Berkheimer Bridge, named after the person who petitioned for the bridge's construction, is a rare example of a highway pin-connected truss bridge displaying the Pennsylvania truss configuration. The bridge contains the main truss span and a series of approach spans. The Pennsylvania truss configuration is an uncommon truss configuration that is among the most visually and geometrically complex of the truss configurations, and as a result bridges displaying the configuration usually offer a lot of detail for the eye to enjoy. Iowa has very few bridges of this type, and as such the preservation of each surviving example is essential. In addition, the Berkheimer Bridge's main Pennsylvania truss span retains a high degree of historic integrity, with very few alterations. The alterations present on this bridge are limited to the approach spans and substructure which appear to have been extensively altered. Most noteworthy, the piers for the main span appear to be replaced. Because the historic significance of the bridge is derived from the main truss span alone, any alterations to these areas do not diminish the historic significance of the bridge in any way. The Pennsylvania truss span remains a distinguished and important span in the state of Iowa.
During the time of documentation, this bridge had been closed to traffic. The bridge has been closed and subsequently rehabilitated in the past. Hopefully this trend continues. If the bridge cannot continue to serve vehicular traffic in its current location it should be preserved either in its current location or a new location for non-motorized use.

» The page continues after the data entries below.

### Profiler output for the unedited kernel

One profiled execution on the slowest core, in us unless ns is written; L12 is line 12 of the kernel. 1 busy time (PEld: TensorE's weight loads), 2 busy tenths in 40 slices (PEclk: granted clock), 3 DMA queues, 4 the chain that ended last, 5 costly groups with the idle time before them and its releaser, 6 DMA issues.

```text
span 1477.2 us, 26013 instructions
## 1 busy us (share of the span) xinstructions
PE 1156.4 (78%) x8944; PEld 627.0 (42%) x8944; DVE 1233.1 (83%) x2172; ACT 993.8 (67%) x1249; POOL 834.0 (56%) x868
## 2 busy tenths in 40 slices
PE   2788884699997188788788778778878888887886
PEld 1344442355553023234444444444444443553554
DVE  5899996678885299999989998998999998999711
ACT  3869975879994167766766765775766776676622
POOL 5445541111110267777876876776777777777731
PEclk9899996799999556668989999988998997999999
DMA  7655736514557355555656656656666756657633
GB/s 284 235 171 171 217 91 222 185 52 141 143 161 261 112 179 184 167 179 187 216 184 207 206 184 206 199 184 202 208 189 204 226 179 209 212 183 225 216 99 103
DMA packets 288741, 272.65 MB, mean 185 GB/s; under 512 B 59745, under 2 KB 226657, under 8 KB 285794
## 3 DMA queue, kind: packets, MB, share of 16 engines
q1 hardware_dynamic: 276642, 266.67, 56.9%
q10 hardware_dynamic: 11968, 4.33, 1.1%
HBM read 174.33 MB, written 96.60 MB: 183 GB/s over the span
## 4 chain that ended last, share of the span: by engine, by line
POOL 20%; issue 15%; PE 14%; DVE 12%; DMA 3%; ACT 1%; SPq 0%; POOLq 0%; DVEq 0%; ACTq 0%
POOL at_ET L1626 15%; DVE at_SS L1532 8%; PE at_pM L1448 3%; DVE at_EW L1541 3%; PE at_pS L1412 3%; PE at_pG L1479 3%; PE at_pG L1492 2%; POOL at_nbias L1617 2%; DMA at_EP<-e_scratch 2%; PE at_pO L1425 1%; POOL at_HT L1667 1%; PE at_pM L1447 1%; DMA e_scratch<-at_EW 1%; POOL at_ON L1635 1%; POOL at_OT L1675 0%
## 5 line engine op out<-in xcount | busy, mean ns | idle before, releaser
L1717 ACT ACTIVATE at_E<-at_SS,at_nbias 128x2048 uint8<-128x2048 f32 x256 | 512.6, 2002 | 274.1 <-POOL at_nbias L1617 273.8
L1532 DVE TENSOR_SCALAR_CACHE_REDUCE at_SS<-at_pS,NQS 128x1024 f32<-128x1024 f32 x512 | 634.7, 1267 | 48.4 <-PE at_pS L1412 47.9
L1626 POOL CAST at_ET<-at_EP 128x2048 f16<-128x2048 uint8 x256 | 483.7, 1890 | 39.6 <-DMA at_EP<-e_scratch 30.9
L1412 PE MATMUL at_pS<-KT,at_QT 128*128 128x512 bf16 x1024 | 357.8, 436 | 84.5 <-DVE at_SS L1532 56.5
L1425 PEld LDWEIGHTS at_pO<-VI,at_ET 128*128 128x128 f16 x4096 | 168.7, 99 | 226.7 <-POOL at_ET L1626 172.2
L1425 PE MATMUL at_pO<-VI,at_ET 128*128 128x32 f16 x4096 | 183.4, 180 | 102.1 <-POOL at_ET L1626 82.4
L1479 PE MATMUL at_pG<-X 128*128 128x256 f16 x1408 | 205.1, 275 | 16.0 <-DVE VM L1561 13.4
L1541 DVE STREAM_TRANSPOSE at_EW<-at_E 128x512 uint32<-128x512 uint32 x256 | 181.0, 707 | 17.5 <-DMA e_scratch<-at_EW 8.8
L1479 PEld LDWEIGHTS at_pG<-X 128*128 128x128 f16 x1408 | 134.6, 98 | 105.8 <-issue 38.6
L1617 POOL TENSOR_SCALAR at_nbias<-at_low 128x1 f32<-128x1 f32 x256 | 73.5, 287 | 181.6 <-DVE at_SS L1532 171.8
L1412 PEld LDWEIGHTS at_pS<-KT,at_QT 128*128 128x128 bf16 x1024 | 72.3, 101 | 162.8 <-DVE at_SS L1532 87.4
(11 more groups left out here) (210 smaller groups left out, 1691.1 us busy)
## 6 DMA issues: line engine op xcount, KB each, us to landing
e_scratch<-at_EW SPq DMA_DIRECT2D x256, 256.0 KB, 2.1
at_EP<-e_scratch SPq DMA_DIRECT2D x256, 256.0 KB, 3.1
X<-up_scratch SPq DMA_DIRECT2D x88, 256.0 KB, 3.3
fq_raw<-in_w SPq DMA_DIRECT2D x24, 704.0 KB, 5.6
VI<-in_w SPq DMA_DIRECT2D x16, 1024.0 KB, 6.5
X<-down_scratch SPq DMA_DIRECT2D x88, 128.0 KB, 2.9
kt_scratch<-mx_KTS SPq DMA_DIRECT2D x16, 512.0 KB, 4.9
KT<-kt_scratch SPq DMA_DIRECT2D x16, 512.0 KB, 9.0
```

Information and Findings From Iowa's Historic Bridge Inventory
Discussion of Bridge
According to county records, Mark Berkhimer and others petitioned the Humboldt County Board of Supervisors for a bridge at this site in 1892, but the petition was not granted. In 1898 a report recommending a bridge at this site was approved. Bids for construction of the bridge were received on June 6, 1899, with eight companies submitting proposals. Most of the bidders offered more than one design. The contract was awarded to the Clinton Bridge and Iron Works for $2,836 for their Plan #4, which called for a 170-foot truss with two 32-foot approaches. Apparently the bridge was finished later in the year. The Berkhimer Bridge is one of six through-truss bridges in the county and the only one with the Pennsylvania design. Pennsylvania through trusses are relatively rare in the state, and this particular bridge retains very good design integrity [adapted from Johnson 1992].